#LocalGovSolutions: With Great Power, Comes Great Responsibility

Posted on October 1, 2015

Hayley Lewis is the head of communications and engagement for the London Borough of Croydon. Connect with her on Twitter & LinkedIn.

UK local government communications is amongst the best in the world. Indeed, I’m incredibly proud to work in local government and proud to be in such a major position of responsibility as head of communications and engagement. And indeed, there is a lot of responsibility making sure that residents, businesses and visitors get the information they need when they need it – and in a 24/7 world that can be a massive challenge!
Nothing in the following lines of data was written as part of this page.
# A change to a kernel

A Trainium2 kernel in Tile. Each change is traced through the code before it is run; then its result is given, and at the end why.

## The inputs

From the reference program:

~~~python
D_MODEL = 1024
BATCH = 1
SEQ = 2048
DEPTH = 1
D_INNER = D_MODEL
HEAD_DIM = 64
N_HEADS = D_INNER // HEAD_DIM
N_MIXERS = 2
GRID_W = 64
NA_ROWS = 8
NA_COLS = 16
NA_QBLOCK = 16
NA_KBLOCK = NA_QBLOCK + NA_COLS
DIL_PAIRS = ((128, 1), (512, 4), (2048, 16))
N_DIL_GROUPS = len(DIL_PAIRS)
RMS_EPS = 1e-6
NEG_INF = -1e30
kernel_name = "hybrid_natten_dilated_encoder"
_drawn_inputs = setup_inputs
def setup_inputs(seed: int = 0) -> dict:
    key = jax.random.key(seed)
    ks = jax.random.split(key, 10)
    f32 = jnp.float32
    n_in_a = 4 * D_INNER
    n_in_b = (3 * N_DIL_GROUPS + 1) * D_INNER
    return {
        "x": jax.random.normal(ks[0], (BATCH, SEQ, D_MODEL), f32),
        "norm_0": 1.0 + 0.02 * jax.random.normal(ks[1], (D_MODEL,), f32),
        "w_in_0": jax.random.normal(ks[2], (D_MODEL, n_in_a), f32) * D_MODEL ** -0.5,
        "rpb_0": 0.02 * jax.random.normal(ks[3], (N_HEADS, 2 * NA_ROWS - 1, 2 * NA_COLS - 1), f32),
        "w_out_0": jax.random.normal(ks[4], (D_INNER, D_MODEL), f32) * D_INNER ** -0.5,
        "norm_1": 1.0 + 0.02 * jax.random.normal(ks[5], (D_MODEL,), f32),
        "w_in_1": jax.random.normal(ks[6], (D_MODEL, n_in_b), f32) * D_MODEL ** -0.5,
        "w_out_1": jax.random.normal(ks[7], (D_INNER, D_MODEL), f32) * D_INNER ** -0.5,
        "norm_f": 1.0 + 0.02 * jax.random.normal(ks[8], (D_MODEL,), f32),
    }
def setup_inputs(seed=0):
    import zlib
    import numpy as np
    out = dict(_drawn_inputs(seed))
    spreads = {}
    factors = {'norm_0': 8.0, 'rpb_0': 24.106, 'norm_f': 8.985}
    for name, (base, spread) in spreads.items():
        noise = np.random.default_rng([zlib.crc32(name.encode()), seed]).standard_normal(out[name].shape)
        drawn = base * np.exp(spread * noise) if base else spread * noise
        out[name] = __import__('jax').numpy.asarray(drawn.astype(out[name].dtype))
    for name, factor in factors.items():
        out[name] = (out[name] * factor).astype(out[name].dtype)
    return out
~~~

Before I get into the detail, it’s worth giving you an overview of the council I work for. Croydon Council is one of the 32 London Boroughs and we are the biggest, in terms of population. Based in South London, we  have around 3,000 staff serving over 360,000 residents; delivering around 200 services ranging from waste and recycling, to children’s social care, community safety, libraries, town planning, business development and housing to name but a few.  We have the largest youth population and the fastest growing elderly population in the whole of London. We have over 100 different languages spoken. We have amazing transport links – with central London only 15 minutes away by train, and Gatwick Airport 20 minutes away. It is a vibrant place and a very exciting place to be at this point in time, from a communications perspective. There is a lot going on!
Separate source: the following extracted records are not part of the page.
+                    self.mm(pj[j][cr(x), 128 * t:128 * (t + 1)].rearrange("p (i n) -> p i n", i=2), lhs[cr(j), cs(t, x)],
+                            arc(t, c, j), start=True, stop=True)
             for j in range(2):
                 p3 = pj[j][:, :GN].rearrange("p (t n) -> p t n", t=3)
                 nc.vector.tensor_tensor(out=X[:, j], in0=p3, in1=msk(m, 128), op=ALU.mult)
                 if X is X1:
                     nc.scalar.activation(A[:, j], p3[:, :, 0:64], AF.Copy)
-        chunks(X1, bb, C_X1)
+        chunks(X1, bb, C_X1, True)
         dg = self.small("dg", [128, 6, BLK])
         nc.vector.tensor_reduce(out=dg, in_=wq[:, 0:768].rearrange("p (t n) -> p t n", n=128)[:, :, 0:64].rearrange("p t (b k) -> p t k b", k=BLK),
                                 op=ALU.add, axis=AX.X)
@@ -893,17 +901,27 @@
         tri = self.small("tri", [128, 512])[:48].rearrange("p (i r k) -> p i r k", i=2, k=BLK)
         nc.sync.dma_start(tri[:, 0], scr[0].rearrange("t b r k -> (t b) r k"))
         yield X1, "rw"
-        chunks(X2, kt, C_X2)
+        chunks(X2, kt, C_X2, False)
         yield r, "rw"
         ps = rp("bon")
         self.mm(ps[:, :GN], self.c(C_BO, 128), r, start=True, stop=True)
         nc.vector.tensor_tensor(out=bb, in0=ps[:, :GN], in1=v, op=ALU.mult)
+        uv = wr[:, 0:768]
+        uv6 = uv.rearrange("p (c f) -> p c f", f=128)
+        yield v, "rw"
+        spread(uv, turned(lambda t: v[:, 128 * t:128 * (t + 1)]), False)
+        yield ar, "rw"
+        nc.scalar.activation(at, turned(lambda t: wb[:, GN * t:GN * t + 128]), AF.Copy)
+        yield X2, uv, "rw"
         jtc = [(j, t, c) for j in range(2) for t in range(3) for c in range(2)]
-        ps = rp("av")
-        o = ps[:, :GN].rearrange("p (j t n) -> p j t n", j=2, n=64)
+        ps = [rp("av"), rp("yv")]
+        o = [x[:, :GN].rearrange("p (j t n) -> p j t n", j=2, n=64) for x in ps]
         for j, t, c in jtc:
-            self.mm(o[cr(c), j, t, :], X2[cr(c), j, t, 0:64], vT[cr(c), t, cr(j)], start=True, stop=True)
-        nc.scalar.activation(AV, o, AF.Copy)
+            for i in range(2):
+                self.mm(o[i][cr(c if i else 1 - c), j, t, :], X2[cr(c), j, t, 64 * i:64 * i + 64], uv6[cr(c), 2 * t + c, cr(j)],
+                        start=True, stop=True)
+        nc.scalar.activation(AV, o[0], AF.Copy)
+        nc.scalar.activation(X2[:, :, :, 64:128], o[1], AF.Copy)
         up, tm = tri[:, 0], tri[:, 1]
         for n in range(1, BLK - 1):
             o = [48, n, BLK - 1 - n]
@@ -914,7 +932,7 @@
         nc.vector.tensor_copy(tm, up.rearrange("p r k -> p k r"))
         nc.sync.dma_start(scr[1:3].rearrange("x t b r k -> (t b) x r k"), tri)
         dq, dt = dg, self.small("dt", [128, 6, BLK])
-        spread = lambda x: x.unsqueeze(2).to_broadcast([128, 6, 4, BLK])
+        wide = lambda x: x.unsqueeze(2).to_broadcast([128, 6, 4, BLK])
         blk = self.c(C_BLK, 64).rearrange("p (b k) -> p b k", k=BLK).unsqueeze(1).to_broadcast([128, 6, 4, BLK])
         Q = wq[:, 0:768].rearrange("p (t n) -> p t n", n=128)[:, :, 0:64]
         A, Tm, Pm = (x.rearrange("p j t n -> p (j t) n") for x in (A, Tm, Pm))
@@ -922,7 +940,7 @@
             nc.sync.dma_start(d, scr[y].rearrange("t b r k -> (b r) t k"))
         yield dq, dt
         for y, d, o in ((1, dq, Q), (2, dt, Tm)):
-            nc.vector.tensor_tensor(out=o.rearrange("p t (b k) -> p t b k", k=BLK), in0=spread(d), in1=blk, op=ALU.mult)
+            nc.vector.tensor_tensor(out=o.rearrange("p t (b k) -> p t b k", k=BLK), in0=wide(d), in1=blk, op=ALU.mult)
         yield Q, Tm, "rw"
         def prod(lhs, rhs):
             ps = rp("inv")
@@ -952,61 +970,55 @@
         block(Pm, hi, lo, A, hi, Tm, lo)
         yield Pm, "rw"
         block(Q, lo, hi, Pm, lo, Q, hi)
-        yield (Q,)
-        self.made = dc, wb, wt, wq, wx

So, what has been effective? Well, really knowing our audiences is without a doubt the most crucial for us as communications practitioners. When we’re trying to reach hugely diverse audiences we really need to make sure we understand them – what makes them tick? What kind of messages are most likely to work? What channels are the best ones to reach them?
Provocative messages and images have really worked for us on campaigns where we need people to pay attention – such as our campaign to tackle domestic violence in the borough.  Also, hooking in to popular culture is something we’ve found works. Let’s face it – no-one really wants to spend lots of time engaging with their council (no matter how much we like to think they do), so it’s important we use what people are interested in as a way of hooking them in to listen to what we’re saying.
10494849_643142942449627_3742490935411976704_nAnd finally, face-to-face engagement is vital. In a world gone digital, never has it been a more important time for human connection and we’ve found that with our very successful ‘Purple Tent Events’. We have a giant tent that’s purple (corporate colour) which we put up in the town and district centres and promote our various campaigns and services; as well as provide an opportunity for residents to come and talk to us about the things that matter to them. We can get upwards of 500 people come to the tent in a day.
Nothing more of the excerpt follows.